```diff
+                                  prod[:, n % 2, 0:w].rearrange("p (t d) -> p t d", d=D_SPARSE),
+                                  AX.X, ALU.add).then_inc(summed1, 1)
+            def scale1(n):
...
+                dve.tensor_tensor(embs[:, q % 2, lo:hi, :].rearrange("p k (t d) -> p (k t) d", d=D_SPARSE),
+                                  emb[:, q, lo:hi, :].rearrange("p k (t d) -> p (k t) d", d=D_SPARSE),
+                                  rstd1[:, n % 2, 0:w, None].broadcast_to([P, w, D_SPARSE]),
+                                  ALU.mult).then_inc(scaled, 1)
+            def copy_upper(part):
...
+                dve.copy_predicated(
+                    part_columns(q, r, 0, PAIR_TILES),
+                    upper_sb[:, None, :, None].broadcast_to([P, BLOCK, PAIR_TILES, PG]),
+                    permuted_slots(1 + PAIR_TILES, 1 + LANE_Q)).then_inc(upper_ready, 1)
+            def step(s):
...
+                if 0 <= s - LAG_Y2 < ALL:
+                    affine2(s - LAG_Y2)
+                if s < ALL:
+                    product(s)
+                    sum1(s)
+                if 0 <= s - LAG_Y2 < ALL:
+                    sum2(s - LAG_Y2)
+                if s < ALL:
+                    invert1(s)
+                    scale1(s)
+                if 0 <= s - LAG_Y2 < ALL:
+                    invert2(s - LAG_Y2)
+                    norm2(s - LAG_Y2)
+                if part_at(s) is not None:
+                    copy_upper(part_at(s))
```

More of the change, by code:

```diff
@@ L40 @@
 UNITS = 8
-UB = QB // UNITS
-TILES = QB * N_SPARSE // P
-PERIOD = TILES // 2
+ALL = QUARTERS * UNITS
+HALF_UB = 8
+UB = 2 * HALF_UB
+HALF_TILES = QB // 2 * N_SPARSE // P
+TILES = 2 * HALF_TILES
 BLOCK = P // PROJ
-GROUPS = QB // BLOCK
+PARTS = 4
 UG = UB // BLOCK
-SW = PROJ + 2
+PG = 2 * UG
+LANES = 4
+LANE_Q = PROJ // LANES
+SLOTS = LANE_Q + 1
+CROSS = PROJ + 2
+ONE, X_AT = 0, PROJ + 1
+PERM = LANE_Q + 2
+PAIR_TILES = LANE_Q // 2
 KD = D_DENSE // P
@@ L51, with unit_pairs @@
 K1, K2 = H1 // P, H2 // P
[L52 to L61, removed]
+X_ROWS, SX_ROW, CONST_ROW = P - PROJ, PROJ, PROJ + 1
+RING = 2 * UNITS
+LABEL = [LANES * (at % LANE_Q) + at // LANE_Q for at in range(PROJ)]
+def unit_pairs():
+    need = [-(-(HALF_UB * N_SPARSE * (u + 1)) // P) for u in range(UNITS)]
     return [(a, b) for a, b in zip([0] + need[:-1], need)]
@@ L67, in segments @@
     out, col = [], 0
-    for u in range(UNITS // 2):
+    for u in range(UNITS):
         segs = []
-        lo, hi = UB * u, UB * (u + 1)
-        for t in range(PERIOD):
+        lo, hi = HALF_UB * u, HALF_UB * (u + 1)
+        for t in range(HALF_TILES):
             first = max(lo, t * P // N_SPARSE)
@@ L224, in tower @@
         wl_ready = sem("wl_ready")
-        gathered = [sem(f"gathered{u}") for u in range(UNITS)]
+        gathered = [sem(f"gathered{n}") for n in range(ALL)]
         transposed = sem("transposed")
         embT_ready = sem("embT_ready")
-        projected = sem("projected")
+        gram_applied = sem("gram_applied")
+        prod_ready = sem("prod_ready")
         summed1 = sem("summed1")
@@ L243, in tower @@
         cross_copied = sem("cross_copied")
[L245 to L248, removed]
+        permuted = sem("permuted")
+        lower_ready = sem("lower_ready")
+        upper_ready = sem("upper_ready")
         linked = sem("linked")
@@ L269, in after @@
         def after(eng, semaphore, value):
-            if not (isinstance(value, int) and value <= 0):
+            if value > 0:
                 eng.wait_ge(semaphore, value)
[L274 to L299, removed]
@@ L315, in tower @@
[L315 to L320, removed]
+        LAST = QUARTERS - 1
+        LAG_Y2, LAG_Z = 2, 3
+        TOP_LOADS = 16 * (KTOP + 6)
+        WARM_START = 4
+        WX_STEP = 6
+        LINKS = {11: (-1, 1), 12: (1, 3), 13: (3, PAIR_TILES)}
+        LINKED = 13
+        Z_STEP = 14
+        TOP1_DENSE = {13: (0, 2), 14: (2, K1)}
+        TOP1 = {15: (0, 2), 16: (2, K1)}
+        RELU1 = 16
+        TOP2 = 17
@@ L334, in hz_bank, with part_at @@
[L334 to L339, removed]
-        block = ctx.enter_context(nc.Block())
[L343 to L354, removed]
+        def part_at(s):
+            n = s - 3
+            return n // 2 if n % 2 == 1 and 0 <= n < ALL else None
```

__________

What is being asked ::
Please repeat the material in full, keeping it exact.

Exercise answer ::
```diff
+                                  prod[:, n % 2, 0:w].rearrange("p (t d) -> p t d", d=D_SPARSE),
+                                  AX.X, ALU.add).then_inc(summed1, 1)
+            def scale1(n):
...
+                dve.tensor_tensor(embs[:, q % 2, lo:hi, :].rearrange("p k (t d) -> p (k t) d", d=D_SPARSE),
+                                  emb[:, q, lo:hi, :].rearrange("p k (t d) -> p (k t) d", d=D_SPARSE),
+                                  rstd1[:, n % 2, 0:w, None].broadcast_to([P, w, D_SPARSE]),
+                                  ALU.mult).then_inc(scaled, 1)
+            def copy_upper(part):
...
+                dve.copy_predicated(
+                    part_columns(q, r, 0, PAIR_TILES),
+                    upper_sb[:, None, :, None].broadcast_to([P, BLOCK, PAIR_TILES, PG]),
+                    permuted_slots(1 + PAIR_TILES, 1 + LANE_Q)).then_inc(upper_ready, 1)
+            def step(s):
...
+                if 0 <= s - LAG_Y2 < ALL:
+                    affine2(s - LAG_Y2)
+                if s < ALL:
+                    product(s)
+                    sum1(s)
+                if 0 <= s - LAG_Y2 < ALL:
+                    sum2(s - LAG_Y2)
+                if s < ALL:
+                    invert1(s)
+                    scale1(s)
+                if 0 <= s - LAG_Y2 < ALL:
+                    invert2(s - LAG_Y2)
+                    norm2(s - LAG_Y2)
+                if part_at(s) is not None:
+                    copy_upper(part_at(s))
```

More of the change, by code:

```diff
@@ L40 @@
 UNITS = 8
-UB = QB // UNITS
-TILES = QB * N_SPARSE // P
-PERIOD = TILES // 2
+ALL = QUARTERS * UNITS
+HALF_UB = 8
+UB = 2 * HALF_UB
+HALF_TILES = QB // 2 * N_SPARSE // P
+TILES = 2 * HALF_TILES
 BLOCK = P // PROJ
-GROUPS = QB // BLOCK
+PARTS = 4
 UG = UB // BLOCK
-SW = PROJ + 2
+PG = 2 * UG
+LANES = 4
+LANE_Q = PROJ // LANES
+SLOTS = LANE_Q + 1
+CROSS = PROJ + 2
+ONE, X_AT = 0, PROJ + 1
+PERM = LANE_Q + 2
+PAIR_TILES = LANE_Q // 2
 KD = D_DENSE // P
@@ L51, with unit_pairs @@
 K1, K2 = H1 // P, H2 // P
[L52 to L61, removed]
+X_ROWS, SX_ROW, CONST_ROW = P - PROJ, PROJ, PROJ + 1
+RING = 2 * UNITS
+LABEL = [LANES * (at % LANE_Q) + at // LANE_Q for at in range(PROJ)]
+def unit_pairs():
+    need = [-(-(HALF_UB * N_SPARSE * (u + 1)) // P) for u in range(UNITS)]
     return [(a, b) for a, b in zip([0] + need[:-1], need)]
@@ L67, in segments @@
     out, col = [], 0
-    for u in range(UNITS // 2):
+    for u in range(UNITS):
         segs = []
-        lo, hi = UB * u, UB * (u + 1)
-        for t in range(PERIOD):
+        lo, hi = HALF_UB * u, HALF_UB * (u + 1)
+        for t in range(HALF_TILES):
             first = max(lo, t * P // N_SPARSE)
@@ L224, in tower @@
         wl_ready = sem("wl_ready")
-        gathered = [sem(f"gathered{u}") for u in range(UNITS)]
+        gathered = [sem(f"gathered{n}") for n in range(ALL)]
         transposed = sem("transposed")
         embT_ready = sem("embT_ready")
-        projected = sem("projected")
+        gram_applied = sem("gram_applied")
+        prod_ready = sem("prod_ready")
         summed1 = sem("summed1")
@@ L243, in tower @@
         cross_copied = sem("cross_copied")
[L245 to L248, removed]
+        permuted = sem("permuted")
+        lower_ready = sem("lower_ready")
+        upper_ready = sem("upper_ready")
         linked = sem("linked")
@@ L269, in after @@
         def after(eng, semaphore, value):
-            if not (isinstance(value, int) and value <= 0):
+            if value > 0:
                 eng.wait_ge(semaphore, value)
[L274 to L299, removed]
@@ L315, in tower @@
[L315 to L320, removed]
+        LAST = QUARTERS - 1
+        LAG_Y2, LAG_Z = 2, 3
+        TOP_LOADS = 16 * (KTOP + 6)
+        WARM_START = 4
+        WX_STEP = 6
+        LINKS = {11: (-1, 1), 12: (1, 3), 13: (3, PAIR_TILES)}
+        LINKED = 13
+        Z_STEP = 14
+        TOP1_DENSE = {13: (0, 2), 14: (2, K1)}
+        TOP1 = {15: (0, 2), 16: (2, K1)}
+        RELU1 = 16
+        TOP2 = 17
@@ L334, in hz_bank, with part_at @@
[L334 to L339, removed]
-        block = ctx.enter_context(nc.Block())
[L343 to L354, removed]
+        def part_at(s):
+            n = s - 3
+            return n // 2 if n % 2 == 1 and 0 <= n < ALL else None
```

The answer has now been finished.